Only a few podcast hosts can be forgiven for posing a provocative question in the episode title and then disregarding it within the first five minutes. Yet there’s a charm to Lexicon Valley’s John H. McWhorter that grants him automatic pardon. Headline-baiting is just one method used to trick unsuspecting listeners into engaging with the minutiae of linguistics and language development, along with tenuously justified jingles from TV shows and wacky vocal impressions of grumpy old cynics.
When one learns that McWhorter is also a professor at Columbia University, this desire to spice up the topic of linguistics starts to make sense. These are the techniques used to rouse those hungover students at the back of the lecture hall, and to convince them that the subject isn’t as stodgy as it might seem.
McWhorter notes that the question “Is Social Media Changing English?” is ultimately meaningless. While social media may have cultivated certain ways of using language, it hasn’t reshaped the foundations of language itself (as noted on the podcast, asking what social media has done to English is like asking about the impact of sushi upon food). Instead, the episode embarks on a tangential line to explore the emergence of certain "childish" grammatical forms in recent years. Examples include “this magnet works because science”, or “sorry I missed your lecture — I had all the illnesses”.

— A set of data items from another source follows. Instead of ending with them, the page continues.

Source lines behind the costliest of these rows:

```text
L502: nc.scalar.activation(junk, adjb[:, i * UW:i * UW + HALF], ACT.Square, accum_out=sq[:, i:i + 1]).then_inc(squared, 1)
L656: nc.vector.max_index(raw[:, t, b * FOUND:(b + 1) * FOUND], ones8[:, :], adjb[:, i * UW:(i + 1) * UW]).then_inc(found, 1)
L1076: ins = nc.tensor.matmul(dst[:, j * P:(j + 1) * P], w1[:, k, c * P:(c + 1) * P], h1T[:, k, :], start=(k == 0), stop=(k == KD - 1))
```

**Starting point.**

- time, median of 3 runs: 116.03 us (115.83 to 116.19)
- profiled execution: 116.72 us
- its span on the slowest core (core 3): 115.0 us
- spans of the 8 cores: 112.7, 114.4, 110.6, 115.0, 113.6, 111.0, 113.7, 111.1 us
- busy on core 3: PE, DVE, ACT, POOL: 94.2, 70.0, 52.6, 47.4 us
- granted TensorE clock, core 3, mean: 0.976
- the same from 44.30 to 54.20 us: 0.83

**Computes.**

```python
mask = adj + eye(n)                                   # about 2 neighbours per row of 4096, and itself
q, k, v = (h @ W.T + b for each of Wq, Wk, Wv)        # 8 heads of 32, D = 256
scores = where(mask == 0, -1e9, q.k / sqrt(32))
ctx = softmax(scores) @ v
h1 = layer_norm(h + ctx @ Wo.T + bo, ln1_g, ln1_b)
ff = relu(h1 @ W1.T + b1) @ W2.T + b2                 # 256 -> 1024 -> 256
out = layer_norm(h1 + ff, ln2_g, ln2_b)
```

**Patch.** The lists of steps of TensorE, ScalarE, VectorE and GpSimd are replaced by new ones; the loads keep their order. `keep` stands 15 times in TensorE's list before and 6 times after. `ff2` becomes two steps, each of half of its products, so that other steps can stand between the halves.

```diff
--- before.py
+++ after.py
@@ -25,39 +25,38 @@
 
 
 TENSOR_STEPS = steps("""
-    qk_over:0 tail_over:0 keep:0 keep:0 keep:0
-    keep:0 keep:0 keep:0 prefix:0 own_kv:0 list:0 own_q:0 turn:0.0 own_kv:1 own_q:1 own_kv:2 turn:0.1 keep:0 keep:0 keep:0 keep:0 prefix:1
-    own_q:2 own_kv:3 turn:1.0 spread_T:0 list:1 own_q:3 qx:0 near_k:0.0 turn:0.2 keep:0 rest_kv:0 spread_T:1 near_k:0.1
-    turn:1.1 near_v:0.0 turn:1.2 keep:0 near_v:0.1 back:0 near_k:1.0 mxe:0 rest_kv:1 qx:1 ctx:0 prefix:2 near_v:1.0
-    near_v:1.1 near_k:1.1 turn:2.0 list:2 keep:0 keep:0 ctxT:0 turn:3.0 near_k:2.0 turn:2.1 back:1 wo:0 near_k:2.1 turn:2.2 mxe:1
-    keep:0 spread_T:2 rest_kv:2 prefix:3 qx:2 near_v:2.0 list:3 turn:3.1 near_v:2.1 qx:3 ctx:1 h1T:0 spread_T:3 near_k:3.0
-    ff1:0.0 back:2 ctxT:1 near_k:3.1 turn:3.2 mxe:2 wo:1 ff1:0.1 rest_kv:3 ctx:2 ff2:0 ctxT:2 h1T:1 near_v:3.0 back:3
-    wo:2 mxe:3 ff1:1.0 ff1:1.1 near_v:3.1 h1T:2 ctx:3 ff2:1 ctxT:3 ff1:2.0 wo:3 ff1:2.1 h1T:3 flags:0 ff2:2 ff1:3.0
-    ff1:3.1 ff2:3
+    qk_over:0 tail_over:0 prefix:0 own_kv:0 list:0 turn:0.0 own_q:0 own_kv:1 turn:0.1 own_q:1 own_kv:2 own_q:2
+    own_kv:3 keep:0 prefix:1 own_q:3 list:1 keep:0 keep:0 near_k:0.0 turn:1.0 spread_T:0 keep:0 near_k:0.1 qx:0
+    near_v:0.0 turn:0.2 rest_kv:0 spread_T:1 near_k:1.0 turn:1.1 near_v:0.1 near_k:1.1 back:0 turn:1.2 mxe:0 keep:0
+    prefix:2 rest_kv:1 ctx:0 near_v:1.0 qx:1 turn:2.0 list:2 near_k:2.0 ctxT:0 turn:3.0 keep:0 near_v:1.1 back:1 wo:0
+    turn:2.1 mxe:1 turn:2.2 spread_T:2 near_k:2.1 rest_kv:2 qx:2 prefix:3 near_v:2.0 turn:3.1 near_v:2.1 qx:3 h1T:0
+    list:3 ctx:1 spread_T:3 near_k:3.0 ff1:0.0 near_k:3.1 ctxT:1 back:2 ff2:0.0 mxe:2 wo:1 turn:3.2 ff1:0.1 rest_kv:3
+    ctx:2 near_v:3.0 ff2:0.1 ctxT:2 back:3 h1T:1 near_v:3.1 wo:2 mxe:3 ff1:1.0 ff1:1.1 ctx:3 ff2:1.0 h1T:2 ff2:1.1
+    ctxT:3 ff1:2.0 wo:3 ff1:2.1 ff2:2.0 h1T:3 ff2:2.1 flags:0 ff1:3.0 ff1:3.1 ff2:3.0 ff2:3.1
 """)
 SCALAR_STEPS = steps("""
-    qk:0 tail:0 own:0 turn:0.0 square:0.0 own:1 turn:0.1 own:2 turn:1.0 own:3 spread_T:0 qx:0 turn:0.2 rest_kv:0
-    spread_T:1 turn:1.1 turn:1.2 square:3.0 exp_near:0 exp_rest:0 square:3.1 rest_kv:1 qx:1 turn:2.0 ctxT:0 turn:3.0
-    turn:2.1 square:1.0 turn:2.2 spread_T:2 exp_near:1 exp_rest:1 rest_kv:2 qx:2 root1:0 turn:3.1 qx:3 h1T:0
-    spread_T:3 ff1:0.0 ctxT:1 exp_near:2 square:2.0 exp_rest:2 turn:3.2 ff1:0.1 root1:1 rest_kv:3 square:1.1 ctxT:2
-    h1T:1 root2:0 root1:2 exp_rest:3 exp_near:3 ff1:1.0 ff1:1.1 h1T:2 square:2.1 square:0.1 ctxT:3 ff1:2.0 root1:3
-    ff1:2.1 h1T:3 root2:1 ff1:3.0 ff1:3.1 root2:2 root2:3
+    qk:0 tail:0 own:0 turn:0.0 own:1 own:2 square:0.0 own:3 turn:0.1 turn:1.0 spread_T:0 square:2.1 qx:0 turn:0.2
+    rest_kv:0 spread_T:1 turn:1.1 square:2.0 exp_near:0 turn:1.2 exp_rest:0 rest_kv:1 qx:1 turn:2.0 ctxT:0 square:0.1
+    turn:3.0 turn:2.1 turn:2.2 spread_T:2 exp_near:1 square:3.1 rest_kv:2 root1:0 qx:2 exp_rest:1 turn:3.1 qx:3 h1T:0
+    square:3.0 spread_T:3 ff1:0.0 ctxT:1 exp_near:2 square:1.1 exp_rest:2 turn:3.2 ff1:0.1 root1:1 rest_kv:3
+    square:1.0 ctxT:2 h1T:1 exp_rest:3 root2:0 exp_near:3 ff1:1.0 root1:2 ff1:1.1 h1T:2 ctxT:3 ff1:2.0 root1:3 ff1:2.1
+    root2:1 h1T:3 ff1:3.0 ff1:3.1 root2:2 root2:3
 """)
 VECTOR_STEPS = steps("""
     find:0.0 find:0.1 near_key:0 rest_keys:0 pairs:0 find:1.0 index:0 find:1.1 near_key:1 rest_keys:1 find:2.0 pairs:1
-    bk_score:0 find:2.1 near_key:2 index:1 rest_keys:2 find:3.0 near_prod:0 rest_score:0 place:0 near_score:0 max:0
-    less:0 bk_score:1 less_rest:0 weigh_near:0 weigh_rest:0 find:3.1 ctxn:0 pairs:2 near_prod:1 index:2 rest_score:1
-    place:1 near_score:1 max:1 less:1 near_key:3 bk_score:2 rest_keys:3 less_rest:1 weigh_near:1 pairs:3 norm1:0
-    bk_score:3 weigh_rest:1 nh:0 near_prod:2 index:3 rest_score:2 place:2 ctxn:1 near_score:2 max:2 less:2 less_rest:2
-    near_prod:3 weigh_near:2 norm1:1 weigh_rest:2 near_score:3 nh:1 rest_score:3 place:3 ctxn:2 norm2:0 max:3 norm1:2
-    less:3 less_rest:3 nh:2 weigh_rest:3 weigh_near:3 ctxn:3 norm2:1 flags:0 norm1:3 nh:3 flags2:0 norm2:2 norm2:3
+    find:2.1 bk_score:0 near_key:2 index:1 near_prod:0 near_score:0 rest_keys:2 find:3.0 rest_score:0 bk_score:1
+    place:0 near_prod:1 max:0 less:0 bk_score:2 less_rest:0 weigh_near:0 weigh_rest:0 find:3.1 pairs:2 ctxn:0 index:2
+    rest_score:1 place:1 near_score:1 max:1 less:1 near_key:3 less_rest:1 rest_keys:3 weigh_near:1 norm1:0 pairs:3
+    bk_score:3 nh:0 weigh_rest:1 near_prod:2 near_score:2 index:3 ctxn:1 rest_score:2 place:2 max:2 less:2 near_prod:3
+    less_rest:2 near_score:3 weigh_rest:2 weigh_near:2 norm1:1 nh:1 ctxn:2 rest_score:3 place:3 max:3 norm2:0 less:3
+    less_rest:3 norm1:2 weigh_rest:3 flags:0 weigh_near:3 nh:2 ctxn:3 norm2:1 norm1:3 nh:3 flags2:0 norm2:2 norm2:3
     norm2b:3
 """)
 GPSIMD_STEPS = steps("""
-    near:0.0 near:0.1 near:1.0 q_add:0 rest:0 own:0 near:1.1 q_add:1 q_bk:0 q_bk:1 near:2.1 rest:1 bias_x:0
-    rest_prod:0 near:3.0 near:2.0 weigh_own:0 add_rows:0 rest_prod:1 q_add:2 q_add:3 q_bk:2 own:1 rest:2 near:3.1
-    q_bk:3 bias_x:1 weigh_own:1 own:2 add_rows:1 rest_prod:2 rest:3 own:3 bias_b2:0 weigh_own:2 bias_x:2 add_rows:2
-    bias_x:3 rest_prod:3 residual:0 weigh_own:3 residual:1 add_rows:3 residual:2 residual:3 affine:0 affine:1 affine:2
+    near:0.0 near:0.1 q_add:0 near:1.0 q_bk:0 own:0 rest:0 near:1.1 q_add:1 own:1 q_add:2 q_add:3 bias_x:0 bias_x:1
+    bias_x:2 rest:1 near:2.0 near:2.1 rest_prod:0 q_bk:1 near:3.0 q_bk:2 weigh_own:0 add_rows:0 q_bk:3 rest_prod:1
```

As we inhabit a world oft-described in fearful terms, McWhorter’s theory is that this childlike approach to language is rooted in an anxiety about adulthood. By scrambling grammar in a juvenile way, we regress to the simplistic innocence of children, liberated from the responsibilities and hardships that bestow themselves upon the grown-up citizen. It’s a vague and disparately justified theory, but as always, McWhorter’s charisma makes it all worthwhile.